Jared Milrad, a senior in fisheries and wildlife science, was selected as the student commencement speaker for the 2006 graduating class. Milrad was chosen by a selection committee. The selection process included an application with two references and a personal statement and an audition process, where applicants audition their speeches to four committee members.
“[I’m] humbled, of course,” Milrad said. When Dr. Louis Hunt, committee member and University registrar, notified him, Milrad said he thought he had dialed the wrong number. He said he had several friends who applied and were, in a way, better selections.
“I admire them more than I admire myself,” he said. “Even when you doubt yourself, you can achieve great things.”
His speech, he said, has two prongs: one, challenging graduates to reflect on where they came from — their ancestries — as well as what N.C. State has made them; and two, a call to action, encouraging graduates to gain a sense of global responsibility.
“I feel that in a more globalized world, there’s more responsibility and more inequity — more injustice,” he said. “I think that we need to be more aware of responding to those in need; we need to be more accountable.”
Milrad said he wrote most of his speech in Botswana, one of two places he studied abroad. He also studied in Kenya and said that Africa is forgotten a lot, especially by study abroad programs.
“The opportunity was there; I had to take it,” he said of his studying in Africa. “I learned a sense of global responsibility, the consciousness that there are disparities between what is expected at home.”
He said he also studied abroad because he wanted to “know what it was like to be a minority,” adding he visited places that helped him gain a little perspective he could share with others.
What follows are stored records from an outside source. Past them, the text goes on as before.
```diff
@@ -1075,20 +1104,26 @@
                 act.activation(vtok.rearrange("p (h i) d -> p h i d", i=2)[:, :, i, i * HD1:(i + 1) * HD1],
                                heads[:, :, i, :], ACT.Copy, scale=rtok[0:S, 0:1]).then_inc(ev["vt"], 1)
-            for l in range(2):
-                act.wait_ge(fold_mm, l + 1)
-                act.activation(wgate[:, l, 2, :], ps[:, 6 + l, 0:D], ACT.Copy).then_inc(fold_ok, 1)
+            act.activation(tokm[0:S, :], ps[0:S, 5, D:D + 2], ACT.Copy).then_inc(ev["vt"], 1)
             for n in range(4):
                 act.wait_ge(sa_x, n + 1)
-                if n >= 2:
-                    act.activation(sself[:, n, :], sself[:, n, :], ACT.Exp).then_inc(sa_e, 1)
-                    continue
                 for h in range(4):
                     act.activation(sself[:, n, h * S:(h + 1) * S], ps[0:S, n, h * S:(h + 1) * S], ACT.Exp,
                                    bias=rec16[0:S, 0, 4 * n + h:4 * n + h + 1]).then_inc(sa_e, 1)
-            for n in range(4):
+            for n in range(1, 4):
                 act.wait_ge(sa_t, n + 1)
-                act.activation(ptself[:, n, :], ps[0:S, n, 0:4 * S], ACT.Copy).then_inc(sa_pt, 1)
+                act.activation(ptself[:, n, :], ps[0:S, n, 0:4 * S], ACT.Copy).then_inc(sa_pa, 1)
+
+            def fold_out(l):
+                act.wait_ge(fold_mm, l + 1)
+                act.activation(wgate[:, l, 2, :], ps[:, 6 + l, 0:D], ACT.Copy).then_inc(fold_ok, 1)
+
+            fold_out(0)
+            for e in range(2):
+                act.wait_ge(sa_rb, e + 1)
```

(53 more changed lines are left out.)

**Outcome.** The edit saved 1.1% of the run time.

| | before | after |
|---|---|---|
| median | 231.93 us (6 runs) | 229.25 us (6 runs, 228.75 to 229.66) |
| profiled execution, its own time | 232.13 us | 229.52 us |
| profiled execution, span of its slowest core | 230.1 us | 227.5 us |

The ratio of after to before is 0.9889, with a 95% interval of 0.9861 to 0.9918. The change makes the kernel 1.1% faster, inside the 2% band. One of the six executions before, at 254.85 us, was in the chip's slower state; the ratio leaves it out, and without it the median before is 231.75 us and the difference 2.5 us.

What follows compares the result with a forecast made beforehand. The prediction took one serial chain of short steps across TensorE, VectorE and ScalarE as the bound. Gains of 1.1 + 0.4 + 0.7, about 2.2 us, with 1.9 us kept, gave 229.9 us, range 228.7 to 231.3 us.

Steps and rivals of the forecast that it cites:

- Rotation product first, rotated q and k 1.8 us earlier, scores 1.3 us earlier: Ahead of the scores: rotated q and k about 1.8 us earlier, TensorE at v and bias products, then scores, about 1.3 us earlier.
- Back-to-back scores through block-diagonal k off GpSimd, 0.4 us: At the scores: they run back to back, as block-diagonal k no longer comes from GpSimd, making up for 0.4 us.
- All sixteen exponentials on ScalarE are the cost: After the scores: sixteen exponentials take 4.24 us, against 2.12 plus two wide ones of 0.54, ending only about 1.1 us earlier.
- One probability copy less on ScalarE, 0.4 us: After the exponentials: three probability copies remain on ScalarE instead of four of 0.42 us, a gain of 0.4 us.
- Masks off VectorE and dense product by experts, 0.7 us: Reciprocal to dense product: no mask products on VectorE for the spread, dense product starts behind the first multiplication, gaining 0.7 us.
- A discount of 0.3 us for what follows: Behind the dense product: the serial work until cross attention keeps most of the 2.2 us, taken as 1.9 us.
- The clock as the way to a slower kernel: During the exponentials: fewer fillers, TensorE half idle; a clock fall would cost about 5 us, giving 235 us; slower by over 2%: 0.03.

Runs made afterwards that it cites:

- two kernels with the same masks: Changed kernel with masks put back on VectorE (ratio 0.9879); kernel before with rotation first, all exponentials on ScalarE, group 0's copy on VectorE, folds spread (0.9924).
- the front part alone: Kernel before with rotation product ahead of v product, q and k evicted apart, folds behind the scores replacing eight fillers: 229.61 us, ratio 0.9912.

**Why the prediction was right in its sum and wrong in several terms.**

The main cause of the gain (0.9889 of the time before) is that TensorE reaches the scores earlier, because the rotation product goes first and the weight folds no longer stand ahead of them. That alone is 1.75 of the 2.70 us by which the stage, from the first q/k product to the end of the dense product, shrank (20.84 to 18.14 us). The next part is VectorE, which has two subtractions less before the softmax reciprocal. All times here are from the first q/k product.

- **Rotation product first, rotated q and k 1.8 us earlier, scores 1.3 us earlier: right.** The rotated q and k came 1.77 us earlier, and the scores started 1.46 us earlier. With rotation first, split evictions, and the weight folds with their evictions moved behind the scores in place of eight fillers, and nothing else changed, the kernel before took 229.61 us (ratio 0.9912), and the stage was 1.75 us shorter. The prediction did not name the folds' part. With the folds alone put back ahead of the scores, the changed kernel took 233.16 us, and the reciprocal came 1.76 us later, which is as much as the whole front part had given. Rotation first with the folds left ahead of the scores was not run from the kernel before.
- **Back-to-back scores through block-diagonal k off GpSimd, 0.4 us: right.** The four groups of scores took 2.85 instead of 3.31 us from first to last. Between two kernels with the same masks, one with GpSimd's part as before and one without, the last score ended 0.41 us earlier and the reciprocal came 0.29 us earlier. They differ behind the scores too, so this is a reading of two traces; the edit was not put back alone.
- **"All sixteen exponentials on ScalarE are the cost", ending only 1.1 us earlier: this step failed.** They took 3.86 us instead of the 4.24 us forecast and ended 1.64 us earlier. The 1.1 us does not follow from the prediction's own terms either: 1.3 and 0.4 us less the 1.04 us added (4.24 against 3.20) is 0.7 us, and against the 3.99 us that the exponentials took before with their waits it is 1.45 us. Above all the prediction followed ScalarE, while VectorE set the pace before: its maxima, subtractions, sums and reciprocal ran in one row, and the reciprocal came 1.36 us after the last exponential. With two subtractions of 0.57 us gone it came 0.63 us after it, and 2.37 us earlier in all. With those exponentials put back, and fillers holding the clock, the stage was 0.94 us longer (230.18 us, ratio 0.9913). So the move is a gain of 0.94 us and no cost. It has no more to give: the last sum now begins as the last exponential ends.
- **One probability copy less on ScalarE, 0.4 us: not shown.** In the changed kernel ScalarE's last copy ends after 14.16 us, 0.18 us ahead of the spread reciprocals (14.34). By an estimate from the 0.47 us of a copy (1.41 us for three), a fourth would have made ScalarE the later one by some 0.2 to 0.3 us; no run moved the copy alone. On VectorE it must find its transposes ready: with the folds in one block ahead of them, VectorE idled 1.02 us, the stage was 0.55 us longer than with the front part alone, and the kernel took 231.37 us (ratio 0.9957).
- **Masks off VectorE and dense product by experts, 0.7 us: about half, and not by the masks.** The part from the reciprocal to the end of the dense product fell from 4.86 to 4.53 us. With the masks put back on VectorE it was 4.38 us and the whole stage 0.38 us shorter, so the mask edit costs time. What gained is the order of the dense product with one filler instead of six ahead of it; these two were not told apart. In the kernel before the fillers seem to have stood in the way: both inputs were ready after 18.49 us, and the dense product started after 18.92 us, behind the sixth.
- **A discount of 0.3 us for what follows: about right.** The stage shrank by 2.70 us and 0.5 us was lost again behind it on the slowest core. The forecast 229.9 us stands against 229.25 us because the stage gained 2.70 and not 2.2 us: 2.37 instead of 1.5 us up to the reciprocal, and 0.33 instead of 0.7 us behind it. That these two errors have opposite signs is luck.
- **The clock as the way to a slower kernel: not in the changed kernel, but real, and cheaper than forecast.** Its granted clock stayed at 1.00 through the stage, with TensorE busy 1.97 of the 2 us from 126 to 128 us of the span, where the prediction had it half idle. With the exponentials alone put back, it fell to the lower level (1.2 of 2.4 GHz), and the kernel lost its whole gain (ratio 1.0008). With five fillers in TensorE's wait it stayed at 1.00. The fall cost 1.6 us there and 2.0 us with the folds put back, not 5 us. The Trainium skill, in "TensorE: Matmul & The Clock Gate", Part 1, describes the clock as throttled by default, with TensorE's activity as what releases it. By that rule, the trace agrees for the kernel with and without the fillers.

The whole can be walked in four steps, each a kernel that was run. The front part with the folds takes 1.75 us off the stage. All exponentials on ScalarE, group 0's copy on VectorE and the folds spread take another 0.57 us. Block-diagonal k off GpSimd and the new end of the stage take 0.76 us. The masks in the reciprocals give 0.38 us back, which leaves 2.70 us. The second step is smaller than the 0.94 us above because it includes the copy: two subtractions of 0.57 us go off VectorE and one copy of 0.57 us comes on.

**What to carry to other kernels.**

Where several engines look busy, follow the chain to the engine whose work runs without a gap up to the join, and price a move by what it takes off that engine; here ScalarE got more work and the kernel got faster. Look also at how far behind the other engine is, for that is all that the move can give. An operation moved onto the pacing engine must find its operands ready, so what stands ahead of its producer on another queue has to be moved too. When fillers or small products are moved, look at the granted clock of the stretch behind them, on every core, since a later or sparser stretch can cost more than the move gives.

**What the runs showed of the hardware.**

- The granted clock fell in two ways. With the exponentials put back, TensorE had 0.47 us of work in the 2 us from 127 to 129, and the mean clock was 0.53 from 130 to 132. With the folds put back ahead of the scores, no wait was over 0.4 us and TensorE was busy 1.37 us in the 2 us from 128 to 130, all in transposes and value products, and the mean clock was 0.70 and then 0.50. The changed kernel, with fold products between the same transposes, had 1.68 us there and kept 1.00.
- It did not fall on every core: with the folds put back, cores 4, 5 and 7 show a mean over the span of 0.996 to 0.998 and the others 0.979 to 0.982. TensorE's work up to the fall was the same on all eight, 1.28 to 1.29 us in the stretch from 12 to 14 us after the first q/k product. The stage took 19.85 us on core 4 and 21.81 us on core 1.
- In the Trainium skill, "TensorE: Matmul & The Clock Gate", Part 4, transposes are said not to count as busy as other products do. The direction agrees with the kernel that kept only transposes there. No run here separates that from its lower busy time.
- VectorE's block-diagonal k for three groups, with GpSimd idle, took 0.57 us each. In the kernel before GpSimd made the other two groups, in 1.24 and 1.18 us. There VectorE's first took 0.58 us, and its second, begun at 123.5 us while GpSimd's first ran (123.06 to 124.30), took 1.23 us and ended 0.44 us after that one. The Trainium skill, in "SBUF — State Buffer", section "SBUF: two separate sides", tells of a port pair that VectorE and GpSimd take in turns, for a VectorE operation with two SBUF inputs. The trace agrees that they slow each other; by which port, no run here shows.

As a freshman, Milrad served on the Student Senate, where he sponsored a bill that called for the formation of an “alternative feasibility research committee” to investigate alternatives to the use of killed animals in lab classes for dissection. In addition, he helped form an organization that focuses on animal advocacy in an attempt to “give some common sense answers” to animal rights problems.
In response to his support for the bill, he said, he received some verbal abuse and threats, but he also received support.
“I can say that I have experienced some dislikes but more public disdain,” he said. “That really challenged my character and my inner strentgh.”
Milrad was also a participant of the Center for Student Leadership, Ethics and Public Service; the Caldwell programs; and Students for Sustainable Energy. Some of the clubs he helped create, he said, will continue to operate after he graduates.
“Not that it’s self-gratifying, but it’s a sense that something good will live on when I’m gone,” he said.
Milrad has advice for returning students:
“Don’t overburden yourself. I think that’s as equally harmful as doing nothing,” he said. “Save others with open minds and with a willingness to learn rather than a desire to improve your own status or your own appearance to peers.”
He also encouraged students to reach out to forgotten students and seek as many valuable opportunities as possible.
Milrad said his speech is still in the editing phases, but he’s looking at public speakers he admires, like Bill Clinton and Martin Luther King, Jr., to see what their styles and forms are.
“I believe in my message very strongly, so I want people to listen just as any person would,” Milrad said. “I’m not just speaking for myself — I’m speaking in part for my greatgrandparents, those who came before me. This speech is larger than me.”